**Work to complete**
Count up the lines below that include the string "GpSimd" and report the number by itself.

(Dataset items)
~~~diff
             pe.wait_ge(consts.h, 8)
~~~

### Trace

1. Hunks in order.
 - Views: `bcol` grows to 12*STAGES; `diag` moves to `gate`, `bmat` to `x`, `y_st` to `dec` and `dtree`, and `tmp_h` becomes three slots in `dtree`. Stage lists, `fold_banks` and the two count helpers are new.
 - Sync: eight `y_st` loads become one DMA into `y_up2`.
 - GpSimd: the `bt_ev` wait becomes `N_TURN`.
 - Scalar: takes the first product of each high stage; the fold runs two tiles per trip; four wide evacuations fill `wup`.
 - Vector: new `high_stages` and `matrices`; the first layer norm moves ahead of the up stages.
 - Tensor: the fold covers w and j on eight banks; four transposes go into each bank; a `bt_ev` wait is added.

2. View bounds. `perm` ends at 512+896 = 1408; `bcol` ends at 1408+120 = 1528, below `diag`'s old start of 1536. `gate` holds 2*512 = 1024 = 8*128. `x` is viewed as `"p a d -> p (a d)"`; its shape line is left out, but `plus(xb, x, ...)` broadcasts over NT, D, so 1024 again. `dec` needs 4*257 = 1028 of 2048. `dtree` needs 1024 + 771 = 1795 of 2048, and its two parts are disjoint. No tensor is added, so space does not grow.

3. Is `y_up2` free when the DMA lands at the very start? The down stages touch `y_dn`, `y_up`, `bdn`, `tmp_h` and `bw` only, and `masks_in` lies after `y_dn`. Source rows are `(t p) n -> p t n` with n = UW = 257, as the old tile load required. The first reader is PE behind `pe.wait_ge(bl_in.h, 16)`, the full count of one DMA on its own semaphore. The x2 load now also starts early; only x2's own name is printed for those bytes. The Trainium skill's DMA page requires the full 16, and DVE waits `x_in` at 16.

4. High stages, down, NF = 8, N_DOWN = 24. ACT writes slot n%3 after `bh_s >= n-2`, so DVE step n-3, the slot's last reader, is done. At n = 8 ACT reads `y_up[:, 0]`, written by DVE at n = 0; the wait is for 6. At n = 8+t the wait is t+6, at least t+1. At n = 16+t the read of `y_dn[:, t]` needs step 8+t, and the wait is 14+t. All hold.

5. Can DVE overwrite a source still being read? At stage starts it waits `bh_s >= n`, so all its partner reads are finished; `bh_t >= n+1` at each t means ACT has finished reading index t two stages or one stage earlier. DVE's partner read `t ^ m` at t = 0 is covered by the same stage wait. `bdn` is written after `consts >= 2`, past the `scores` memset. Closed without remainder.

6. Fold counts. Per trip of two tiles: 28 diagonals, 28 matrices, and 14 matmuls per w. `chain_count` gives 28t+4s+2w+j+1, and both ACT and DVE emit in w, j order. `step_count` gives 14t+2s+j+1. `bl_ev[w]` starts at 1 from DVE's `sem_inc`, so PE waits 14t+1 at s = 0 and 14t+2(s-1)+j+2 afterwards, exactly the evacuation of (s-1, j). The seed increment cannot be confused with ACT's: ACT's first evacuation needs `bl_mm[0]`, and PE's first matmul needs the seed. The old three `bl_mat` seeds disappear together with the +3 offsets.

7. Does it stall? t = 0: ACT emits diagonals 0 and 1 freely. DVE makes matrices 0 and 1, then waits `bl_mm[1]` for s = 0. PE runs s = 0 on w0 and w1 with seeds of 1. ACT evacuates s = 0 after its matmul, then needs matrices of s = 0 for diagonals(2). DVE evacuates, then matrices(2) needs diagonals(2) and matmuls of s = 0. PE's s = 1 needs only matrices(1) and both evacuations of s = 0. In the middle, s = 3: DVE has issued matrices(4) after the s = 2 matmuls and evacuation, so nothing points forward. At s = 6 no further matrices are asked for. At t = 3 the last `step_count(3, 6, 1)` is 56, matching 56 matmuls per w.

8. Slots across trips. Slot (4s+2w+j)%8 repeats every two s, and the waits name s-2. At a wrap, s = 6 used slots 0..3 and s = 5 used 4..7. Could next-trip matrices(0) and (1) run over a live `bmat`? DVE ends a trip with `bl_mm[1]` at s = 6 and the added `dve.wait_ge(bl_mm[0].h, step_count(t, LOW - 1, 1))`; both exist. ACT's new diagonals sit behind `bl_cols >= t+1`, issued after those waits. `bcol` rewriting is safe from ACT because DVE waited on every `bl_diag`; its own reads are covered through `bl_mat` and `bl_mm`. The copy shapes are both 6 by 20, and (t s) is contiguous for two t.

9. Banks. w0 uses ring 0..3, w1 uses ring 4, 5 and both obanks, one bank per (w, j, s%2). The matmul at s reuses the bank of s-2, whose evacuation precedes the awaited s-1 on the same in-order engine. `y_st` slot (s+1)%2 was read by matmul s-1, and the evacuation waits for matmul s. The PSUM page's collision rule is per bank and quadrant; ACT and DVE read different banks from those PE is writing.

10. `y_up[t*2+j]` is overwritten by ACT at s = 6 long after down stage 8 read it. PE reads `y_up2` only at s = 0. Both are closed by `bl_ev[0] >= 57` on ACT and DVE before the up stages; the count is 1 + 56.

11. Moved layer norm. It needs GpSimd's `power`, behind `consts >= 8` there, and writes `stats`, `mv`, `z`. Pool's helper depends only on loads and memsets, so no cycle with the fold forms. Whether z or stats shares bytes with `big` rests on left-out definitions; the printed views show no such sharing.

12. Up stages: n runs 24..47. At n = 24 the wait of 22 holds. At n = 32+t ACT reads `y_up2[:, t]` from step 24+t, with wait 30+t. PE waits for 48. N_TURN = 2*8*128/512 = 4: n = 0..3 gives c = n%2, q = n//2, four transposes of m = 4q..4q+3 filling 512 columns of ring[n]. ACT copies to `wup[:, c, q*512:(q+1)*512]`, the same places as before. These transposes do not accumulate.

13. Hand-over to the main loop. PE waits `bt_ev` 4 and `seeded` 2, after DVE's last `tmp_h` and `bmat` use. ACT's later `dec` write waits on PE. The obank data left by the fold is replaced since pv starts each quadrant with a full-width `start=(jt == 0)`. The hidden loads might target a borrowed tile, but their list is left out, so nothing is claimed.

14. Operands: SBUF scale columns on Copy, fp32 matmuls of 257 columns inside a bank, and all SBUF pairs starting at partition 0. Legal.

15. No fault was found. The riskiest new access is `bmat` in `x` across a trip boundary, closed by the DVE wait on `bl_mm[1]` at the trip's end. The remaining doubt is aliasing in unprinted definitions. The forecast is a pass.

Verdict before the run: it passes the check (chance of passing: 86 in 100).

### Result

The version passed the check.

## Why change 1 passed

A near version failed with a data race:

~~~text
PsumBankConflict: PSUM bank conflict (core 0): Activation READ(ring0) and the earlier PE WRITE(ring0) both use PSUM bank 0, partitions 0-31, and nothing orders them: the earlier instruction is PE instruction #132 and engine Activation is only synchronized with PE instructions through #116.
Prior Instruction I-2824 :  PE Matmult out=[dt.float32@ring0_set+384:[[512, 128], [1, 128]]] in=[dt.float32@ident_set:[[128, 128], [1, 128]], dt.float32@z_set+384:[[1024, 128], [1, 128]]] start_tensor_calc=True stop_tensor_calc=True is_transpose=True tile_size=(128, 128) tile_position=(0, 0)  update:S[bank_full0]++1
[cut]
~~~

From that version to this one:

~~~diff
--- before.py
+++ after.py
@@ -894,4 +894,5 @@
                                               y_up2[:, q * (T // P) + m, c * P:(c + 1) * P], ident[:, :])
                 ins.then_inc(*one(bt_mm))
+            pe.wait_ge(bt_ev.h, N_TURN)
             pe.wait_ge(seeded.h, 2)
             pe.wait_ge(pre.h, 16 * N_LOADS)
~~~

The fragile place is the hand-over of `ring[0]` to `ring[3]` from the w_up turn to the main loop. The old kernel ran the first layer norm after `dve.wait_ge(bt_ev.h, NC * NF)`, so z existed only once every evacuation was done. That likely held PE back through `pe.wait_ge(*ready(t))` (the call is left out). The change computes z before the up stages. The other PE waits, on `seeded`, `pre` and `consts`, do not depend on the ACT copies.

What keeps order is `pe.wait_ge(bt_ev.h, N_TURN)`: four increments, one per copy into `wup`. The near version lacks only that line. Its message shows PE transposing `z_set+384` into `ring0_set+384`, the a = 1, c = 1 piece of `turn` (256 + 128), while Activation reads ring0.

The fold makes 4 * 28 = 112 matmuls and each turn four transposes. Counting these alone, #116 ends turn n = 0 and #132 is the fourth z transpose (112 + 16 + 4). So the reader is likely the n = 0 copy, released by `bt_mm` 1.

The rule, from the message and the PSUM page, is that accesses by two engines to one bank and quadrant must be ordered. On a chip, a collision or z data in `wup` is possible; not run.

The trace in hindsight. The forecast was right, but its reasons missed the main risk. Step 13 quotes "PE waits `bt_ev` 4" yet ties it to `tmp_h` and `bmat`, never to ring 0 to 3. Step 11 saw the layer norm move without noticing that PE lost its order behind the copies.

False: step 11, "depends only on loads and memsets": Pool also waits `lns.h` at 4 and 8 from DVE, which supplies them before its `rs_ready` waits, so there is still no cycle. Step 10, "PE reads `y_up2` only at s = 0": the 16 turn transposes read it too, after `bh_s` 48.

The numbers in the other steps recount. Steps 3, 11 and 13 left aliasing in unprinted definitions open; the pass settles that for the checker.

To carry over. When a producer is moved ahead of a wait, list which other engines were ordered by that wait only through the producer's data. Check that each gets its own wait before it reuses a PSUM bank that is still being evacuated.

**Result of this task**
2